The missing piece of this puzzle is how and where did these patients come in contact with mucormycetes? Could they all have been outside working in their garden and exposed to mucormycetes in the dead leaves there? It doesn't seem likely (since they were in the hospital), and that's what officials have been trying to figure out.
Experts Weigh In
In September of 2015, the CDC was notified of the possibility that the four cases known at that time represented an outbreak of mucormycosis. Their analysis of the cluster of cases considered several factors that could have played a role in the infections:
Three of the four patients had stayed in the same hospital room in one hospital. The patients had all been given voriconazole as treatment for the fungal infection—maybe it was contaminated. Past Rhizopus infections had been due to construction projects that spread spores, and there were multiple construction projects occurring at two of the hospitals. The patients had been housed in negative pressure rooms—rooms where the airflow is designed to flow into the room, but not out—preventing possible contagions from escaping the hospital room.
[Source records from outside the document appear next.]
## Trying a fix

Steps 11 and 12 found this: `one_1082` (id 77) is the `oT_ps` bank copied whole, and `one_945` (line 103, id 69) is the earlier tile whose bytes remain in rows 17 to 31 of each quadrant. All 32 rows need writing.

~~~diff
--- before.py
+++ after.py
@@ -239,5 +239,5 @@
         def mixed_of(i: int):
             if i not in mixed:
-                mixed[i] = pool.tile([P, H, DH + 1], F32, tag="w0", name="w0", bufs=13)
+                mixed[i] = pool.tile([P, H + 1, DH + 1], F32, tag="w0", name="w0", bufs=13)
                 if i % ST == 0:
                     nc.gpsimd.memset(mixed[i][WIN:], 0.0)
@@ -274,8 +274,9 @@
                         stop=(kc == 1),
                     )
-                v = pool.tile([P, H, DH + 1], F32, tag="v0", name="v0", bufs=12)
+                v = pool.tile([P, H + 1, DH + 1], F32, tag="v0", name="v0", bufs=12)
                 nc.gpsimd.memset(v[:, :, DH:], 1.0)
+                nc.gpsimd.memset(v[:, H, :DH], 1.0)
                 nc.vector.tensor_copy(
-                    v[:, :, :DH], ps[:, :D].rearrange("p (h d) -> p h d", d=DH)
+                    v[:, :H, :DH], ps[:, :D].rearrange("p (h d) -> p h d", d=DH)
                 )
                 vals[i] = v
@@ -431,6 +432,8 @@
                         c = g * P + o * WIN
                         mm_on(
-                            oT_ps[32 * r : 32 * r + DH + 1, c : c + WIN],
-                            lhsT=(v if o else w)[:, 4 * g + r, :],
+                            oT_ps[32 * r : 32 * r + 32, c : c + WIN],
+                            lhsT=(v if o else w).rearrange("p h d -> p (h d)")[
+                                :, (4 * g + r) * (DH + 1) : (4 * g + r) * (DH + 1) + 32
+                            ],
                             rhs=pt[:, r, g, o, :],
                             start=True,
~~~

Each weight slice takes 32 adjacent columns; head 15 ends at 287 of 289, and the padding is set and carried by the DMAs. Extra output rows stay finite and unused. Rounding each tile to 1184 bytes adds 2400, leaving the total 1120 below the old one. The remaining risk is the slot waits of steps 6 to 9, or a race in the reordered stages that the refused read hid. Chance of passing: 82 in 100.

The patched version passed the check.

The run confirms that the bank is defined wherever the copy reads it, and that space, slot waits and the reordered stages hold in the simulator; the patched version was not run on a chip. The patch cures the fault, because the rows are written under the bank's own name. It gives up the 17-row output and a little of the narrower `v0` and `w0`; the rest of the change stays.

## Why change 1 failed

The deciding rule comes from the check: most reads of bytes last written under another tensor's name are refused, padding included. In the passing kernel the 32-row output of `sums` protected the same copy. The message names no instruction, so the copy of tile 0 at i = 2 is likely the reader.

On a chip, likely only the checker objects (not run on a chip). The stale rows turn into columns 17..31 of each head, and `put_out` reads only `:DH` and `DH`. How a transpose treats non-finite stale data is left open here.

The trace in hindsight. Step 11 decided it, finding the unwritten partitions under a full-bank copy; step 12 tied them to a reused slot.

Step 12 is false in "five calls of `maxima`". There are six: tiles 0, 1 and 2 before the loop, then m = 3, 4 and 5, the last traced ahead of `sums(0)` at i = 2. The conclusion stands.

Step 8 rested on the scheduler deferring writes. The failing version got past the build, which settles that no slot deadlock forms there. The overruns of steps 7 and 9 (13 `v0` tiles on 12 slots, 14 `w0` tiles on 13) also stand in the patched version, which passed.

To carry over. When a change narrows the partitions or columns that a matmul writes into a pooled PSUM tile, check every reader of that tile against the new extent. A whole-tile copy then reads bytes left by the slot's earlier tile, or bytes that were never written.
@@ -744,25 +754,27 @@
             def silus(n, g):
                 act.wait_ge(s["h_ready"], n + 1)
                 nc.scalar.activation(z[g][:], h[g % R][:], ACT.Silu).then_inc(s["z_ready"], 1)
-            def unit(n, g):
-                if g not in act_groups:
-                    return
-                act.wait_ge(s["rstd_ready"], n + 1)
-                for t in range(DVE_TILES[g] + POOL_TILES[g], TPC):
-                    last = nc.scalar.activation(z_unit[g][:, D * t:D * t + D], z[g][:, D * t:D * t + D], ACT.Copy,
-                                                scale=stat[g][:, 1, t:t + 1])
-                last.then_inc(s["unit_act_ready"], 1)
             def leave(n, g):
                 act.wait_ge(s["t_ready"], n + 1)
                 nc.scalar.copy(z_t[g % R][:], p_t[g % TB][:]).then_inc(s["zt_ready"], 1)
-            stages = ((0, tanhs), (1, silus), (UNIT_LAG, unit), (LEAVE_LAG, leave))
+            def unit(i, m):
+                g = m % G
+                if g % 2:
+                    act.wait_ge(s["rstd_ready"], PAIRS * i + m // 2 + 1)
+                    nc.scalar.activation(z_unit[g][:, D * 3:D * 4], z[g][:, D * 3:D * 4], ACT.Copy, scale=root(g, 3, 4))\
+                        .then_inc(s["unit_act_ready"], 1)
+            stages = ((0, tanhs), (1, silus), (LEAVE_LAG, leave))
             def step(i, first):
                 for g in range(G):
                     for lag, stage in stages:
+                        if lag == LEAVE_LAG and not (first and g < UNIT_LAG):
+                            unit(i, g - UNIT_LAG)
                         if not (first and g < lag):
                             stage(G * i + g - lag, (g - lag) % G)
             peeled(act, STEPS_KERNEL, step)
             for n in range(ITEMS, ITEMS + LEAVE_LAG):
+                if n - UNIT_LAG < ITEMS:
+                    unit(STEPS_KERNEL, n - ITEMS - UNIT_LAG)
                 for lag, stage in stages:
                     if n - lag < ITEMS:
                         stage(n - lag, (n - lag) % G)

The CDC could not nail down a definitive source of the cluster of cases. They concluded their report by writing, "Caring for immunosuppressed patients in negative-pressure environments has been previously identified as a risk factor for invasive mold infections, possibly related to the potential to concentrate dust and mold spores in these rooms." But they stopped short of saying the infections were hospital-acquired or naming the precise source.
The UPMC commissioned hospital environmental specialists to inspect the Paris Healthcare Linen facility, the source of the hospitals' linens. The inspectors found wet sheets delivered to one of the hospital laundry areas had heavy fungus growth and they reported finding lint and mold near vents blowing air used to dry linens that went to UPMC facilities.
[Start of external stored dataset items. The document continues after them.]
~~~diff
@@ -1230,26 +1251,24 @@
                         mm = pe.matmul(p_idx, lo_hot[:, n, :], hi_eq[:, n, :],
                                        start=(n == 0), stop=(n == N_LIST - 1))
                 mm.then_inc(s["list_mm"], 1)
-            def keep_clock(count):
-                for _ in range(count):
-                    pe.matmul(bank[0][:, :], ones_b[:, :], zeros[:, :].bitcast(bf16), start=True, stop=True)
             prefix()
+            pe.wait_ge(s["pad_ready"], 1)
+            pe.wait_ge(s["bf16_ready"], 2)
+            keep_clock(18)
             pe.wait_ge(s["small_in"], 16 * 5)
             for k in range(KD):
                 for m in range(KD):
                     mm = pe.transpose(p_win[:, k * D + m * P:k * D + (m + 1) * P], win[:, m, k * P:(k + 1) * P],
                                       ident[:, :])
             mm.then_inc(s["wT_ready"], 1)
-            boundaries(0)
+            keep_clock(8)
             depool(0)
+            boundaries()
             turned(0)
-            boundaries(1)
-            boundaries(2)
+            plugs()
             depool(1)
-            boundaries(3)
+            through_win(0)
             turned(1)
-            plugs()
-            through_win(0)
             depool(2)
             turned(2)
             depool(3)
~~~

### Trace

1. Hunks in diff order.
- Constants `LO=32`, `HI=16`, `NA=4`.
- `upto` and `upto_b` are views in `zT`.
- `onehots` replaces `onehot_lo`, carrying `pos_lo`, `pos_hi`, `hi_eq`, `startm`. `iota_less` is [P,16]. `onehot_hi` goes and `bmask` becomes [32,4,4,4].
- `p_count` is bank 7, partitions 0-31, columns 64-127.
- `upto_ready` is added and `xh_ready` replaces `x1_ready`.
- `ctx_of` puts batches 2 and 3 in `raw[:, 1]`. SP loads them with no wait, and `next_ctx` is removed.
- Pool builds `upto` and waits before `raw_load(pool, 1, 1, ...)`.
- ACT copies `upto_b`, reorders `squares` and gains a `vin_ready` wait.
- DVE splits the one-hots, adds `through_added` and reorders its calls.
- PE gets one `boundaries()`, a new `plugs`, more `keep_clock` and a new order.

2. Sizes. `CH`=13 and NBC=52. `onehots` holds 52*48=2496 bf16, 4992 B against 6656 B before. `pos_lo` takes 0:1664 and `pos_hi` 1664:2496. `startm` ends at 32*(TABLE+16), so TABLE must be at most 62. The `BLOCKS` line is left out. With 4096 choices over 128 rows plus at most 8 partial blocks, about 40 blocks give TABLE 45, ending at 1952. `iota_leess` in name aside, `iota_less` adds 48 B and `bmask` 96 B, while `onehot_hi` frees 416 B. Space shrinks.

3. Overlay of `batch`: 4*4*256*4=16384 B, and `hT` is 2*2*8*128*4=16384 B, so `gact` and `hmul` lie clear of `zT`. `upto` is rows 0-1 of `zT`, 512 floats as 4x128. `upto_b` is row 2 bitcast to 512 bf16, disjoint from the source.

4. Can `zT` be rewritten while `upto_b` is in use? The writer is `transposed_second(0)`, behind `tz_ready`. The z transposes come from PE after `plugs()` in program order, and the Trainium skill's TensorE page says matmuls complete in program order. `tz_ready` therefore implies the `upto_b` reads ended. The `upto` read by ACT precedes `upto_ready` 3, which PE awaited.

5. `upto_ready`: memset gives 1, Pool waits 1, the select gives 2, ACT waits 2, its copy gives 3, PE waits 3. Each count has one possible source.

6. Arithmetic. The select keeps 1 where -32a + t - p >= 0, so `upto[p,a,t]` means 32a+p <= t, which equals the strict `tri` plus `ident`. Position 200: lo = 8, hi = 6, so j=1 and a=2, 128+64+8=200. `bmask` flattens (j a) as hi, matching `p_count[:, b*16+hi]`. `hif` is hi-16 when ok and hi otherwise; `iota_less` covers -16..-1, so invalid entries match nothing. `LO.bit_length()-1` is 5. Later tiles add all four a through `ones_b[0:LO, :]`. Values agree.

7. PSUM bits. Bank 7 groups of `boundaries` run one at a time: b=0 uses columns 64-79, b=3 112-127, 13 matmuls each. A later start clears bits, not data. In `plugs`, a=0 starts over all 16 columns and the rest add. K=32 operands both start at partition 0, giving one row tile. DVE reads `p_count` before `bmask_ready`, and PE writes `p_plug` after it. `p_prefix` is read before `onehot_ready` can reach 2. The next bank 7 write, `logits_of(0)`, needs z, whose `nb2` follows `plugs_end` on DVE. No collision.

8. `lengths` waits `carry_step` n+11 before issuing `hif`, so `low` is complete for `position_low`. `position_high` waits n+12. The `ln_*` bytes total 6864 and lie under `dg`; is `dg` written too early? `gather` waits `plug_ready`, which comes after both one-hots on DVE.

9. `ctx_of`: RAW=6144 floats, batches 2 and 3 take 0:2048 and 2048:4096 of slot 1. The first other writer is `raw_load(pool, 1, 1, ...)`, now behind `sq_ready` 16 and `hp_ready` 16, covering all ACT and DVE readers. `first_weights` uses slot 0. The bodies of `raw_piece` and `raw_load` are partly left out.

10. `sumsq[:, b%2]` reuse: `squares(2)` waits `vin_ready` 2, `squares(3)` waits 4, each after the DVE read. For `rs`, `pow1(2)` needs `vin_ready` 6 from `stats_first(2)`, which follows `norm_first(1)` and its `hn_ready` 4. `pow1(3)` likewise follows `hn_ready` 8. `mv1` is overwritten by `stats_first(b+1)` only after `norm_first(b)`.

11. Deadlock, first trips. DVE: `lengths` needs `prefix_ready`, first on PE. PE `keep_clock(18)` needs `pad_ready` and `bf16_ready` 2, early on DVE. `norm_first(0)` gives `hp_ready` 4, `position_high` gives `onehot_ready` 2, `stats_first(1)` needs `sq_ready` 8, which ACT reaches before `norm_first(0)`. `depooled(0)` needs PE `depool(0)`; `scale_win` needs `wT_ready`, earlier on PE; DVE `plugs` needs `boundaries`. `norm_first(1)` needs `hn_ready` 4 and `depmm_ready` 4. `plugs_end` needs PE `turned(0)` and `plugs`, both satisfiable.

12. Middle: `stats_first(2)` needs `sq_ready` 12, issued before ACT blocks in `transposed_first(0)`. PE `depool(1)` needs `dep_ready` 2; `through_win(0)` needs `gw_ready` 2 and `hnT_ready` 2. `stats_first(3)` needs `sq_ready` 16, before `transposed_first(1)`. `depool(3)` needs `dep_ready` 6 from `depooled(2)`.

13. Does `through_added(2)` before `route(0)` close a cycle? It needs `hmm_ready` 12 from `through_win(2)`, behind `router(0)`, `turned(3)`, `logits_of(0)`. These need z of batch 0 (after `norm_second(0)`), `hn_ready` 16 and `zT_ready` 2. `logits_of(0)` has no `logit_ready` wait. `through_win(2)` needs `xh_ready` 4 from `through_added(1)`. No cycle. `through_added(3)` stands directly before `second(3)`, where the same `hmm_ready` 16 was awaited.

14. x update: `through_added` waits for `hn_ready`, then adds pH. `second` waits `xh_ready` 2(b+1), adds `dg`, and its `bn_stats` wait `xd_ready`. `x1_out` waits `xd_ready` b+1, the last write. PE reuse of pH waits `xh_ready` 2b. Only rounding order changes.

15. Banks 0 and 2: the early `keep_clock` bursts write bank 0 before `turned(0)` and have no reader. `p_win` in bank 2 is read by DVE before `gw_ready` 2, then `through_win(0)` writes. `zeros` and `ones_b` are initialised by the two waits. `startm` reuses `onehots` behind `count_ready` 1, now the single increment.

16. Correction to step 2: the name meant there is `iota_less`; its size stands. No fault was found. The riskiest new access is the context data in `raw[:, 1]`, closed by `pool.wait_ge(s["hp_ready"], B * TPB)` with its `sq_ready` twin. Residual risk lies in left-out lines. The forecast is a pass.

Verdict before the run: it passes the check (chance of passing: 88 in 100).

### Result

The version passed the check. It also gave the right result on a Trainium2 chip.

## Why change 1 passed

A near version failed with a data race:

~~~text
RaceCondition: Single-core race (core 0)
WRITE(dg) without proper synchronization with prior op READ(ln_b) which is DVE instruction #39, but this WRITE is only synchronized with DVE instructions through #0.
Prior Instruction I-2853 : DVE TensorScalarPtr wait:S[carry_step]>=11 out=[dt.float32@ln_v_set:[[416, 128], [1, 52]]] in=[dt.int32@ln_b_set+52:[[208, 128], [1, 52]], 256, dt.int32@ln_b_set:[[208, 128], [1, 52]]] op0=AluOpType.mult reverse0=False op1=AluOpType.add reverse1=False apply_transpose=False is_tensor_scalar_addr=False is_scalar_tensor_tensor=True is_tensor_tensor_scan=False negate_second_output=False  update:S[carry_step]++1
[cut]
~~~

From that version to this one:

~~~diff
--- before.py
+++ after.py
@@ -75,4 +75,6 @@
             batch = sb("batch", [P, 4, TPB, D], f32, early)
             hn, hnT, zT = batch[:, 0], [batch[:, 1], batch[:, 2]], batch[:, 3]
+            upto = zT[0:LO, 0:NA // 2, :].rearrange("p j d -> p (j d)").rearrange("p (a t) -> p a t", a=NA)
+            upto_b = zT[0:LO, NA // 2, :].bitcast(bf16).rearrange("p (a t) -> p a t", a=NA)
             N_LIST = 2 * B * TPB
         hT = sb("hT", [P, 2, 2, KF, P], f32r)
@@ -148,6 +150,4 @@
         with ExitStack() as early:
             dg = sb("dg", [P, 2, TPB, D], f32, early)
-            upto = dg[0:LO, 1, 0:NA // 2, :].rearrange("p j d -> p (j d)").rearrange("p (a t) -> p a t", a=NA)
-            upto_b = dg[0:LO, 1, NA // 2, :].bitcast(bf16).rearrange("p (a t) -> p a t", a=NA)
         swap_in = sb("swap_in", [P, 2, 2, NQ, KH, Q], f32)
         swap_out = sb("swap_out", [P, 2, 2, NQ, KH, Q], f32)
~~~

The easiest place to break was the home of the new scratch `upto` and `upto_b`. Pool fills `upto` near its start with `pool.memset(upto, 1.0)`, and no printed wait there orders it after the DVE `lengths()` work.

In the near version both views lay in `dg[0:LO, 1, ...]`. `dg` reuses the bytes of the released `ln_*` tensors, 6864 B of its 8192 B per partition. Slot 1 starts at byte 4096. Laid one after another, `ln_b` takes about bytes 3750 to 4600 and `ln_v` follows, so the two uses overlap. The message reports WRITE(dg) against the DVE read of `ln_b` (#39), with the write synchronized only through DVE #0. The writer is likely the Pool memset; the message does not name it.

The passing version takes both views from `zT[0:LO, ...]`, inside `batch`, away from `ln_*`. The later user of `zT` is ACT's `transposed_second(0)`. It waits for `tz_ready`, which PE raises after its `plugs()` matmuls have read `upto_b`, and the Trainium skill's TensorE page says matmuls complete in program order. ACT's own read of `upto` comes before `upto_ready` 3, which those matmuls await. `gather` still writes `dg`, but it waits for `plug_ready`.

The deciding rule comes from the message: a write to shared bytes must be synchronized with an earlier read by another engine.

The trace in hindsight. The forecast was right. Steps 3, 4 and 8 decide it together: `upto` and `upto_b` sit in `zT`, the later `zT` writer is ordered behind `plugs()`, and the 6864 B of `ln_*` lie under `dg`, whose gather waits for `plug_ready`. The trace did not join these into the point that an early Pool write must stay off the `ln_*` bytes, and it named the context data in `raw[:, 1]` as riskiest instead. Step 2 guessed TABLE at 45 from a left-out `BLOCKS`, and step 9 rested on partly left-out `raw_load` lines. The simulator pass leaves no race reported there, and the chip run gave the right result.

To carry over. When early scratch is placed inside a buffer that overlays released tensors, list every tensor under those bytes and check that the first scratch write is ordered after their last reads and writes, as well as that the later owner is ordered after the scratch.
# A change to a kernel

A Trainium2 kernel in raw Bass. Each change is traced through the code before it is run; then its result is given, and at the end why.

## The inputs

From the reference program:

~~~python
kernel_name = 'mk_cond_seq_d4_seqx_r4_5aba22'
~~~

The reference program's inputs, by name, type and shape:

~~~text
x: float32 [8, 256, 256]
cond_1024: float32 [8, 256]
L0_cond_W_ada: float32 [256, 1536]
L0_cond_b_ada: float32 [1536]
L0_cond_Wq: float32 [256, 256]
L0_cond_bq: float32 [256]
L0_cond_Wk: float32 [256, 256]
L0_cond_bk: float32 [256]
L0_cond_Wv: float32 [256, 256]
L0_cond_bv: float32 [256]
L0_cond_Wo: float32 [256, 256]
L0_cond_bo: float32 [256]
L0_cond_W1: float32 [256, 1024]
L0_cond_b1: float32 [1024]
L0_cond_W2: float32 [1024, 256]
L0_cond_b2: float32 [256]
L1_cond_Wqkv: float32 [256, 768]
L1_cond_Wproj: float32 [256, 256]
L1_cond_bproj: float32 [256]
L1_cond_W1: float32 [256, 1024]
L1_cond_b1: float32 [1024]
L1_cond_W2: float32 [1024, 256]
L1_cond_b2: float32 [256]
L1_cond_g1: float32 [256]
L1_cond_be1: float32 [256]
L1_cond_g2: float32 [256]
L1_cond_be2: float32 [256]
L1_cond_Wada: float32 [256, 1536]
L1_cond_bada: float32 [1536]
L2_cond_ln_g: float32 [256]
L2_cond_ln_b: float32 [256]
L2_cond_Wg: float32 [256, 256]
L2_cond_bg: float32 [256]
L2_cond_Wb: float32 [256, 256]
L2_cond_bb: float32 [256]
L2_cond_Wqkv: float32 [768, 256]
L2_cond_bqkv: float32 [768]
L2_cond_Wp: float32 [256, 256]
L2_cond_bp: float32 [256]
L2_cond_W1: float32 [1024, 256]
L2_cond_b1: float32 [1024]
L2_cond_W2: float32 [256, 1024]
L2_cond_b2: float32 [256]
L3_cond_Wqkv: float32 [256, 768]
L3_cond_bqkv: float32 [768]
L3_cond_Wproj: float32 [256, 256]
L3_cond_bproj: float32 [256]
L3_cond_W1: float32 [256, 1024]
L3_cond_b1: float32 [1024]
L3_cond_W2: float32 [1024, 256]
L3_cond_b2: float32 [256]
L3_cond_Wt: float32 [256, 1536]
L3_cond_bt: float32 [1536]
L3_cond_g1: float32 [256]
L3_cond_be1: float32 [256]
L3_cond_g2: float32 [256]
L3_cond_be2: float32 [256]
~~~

Hospitals, and the linens used by them, are bound by very strict accreditation standards and are regularly inspected for compliance with those standards. The Healthcare Laundry Accreditation Council requires accredited laundry facilities that process reusable textiles for healthcare organizations to maintain certain levels of cleanliness. The standards apply to the facilities, the processes, and the linens themselves. Laundries are inspected every three years to maintain their accreditation.
According to Paris Healthcare Linens, it is certified by the Healthcare Laundry Accreditation Council. Does that mean the linens delivered to the Pittsburgh hospitals were not contaminated? Not necessarily.
If the fungus did come from linens, it's not likely they would have been dangerous to a non-immune compromised person. The patients infected with fungus were very sick and had medical issues that made them extra sensitive to mold that doesn't affect the rest of us. That said, nobody wants moldy sheets or linens.
Mold's favorite places to grow are wherever it's warm, moist, and dark. It would not grow on dry, clean sheets, whether from a hospital laundry or in your own home, but it will grow on that wet beach towel you threw in the bottom of the closet and forgot about it. Any towel that sits around wet could potentially be growing unfriendly microbes, so hang them to dry and change them out frequently for clean ones. A good washing and thorough drying will help, and to get rid of mildew smell, add some bleach or white vinegar to the wash.
We may not be any closer to figuring this medical mystery out. In the end, the legal aspect of this matter will be decided in court. Preventing further infections will be responsibility of healthcare providers. The unfortunate truth is that the sickest patients are the most vulnerable to microbes the rest of us come in contact with every day.